Extracted data entries
= = = =

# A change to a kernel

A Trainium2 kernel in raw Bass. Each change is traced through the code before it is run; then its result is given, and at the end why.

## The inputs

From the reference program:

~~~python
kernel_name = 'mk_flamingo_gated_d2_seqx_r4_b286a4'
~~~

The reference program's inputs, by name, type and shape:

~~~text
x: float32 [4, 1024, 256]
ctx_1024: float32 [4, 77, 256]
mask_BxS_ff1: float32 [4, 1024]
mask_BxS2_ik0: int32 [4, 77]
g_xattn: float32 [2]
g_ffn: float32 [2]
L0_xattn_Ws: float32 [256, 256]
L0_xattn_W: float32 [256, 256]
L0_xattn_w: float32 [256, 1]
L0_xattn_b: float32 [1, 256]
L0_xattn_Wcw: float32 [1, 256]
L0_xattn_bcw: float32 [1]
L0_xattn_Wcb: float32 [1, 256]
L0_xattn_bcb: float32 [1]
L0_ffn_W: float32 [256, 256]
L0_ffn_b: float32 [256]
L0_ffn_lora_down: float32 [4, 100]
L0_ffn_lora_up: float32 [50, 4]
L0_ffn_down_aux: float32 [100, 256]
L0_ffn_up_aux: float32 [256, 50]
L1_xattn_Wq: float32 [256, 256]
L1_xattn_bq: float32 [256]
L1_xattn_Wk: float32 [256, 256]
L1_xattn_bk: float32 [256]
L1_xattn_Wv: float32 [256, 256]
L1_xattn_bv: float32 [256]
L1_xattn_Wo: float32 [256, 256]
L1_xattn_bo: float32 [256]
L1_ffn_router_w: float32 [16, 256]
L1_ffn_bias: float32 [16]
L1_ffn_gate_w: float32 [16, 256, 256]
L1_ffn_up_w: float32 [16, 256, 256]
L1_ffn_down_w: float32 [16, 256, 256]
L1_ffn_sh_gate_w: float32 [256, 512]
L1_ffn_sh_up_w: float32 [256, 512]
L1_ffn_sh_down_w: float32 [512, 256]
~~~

= = = =

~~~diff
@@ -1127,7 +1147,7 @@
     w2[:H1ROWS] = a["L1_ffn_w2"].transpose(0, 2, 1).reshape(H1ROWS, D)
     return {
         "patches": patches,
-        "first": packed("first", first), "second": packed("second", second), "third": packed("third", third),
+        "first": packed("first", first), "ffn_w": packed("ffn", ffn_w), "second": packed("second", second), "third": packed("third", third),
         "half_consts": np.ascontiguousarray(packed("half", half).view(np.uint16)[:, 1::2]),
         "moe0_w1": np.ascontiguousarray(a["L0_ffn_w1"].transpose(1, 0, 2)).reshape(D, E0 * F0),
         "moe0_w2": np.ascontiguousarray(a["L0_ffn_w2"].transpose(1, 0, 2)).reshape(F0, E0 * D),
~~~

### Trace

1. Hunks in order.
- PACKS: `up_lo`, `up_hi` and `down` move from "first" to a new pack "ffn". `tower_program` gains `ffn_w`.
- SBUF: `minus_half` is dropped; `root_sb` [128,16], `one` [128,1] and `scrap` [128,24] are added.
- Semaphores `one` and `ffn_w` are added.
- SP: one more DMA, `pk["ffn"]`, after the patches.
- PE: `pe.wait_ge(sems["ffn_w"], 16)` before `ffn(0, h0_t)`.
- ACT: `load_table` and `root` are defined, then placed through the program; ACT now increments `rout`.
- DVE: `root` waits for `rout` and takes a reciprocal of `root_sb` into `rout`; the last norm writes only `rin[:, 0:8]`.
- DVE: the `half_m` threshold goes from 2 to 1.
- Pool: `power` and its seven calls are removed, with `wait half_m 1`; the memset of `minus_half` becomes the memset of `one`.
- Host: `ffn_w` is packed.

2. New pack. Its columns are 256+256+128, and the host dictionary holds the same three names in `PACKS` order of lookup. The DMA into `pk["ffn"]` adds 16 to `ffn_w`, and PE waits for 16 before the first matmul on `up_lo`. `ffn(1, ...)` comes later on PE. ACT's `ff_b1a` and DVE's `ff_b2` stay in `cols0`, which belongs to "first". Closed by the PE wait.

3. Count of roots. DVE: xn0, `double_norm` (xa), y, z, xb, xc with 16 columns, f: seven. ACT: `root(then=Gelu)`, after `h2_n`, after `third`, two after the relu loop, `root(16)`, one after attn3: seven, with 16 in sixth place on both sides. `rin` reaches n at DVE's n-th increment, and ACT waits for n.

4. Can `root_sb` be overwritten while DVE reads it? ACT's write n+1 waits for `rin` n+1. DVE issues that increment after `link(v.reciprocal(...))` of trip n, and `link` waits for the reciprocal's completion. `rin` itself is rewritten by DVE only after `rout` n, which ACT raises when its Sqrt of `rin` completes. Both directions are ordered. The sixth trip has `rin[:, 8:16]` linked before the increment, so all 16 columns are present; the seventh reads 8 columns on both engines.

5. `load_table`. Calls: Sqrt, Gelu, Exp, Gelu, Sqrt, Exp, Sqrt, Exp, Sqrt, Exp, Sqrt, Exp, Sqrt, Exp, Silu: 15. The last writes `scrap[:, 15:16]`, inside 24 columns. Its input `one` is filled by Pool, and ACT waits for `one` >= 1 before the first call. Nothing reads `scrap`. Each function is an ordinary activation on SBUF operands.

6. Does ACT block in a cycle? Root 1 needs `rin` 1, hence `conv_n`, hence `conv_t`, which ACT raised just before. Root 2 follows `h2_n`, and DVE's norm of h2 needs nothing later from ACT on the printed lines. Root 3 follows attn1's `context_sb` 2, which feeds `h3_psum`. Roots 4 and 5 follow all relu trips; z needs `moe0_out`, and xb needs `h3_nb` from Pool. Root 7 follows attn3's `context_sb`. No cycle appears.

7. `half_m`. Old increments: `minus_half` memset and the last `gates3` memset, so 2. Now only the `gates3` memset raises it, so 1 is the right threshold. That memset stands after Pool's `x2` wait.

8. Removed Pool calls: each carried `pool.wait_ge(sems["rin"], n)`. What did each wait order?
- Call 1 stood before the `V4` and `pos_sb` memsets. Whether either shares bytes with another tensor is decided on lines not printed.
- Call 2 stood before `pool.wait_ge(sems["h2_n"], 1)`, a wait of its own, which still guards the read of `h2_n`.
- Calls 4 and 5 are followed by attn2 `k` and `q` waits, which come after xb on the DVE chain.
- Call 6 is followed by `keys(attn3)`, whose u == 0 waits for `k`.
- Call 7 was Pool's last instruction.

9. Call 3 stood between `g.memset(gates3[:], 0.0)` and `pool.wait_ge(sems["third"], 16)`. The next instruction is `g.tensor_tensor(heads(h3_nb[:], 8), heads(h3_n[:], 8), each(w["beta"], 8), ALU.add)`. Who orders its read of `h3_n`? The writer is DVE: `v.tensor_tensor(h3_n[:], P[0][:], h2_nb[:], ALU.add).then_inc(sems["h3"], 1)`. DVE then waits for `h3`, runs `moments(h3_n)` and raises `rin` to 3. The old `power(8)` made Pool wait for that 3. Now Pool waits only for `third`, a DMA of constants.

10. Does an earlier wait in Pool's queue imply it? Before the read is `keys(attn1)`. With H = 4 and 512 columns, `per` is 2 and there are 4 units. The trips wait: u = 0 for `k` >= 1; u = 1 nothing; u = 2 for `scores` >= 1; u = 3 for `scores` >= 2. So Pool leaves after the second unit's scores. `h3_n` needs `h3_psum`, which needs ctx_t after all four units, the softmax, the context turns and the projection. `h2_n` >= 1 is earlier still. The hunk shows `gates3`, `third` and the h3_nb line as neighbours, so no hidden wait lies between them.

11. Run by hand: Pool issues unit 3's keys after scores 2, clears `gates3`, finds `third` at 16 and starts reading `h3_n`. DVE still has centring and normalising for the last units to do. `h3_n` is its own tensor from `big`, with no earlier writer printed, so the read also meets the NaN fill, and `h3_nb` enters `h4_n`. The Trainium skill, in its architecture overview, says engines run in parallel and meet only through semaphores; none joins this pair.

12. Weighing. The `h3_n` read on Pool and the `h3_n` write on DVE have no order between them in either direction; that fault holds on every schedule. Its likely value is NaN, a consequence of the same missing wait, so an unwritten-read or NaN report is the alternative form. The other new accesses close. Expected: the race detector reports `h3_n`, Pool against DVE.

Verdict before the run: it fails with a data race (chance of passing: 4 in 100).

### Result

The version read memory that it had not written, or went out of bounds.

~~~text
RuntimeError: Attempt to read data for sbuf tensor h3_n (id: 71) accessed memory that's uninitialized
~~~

= = = =

Prompt ▸
Would you please copy exactly the part of the entries above that begins at the line containing "- Call 7 was Pool's last instruction." and ends at the line containing "9. Call 3 stood", both lines included?

Result of this exercise ▸
- Call 7 was Pool's last instruction.

9. Call 3 stood between `g.memset(gates3[:], 0.0)` and `pool.wait_ge(sems["third"], 16)`. The next instruction is `g.tensor_tensor(heads(h3_nb[:], 8), heads(h3_n[:], 8), each(w["beta"], 8), ALU.add)`. Who orders its read of `h3_n`? The writer is DVE: `v.tensor_tensor(h3_n[:], P[0][:], h2_nb[:], ALU.add).then_inc(sems["h3"], 1)`. DVE then waits for `h3`, runs `moments(h3_n)` and raises `rin` to 3. The old `power(8)` made Pool wait for that 3. Now Pool waits only for `third`, a DMA of constants.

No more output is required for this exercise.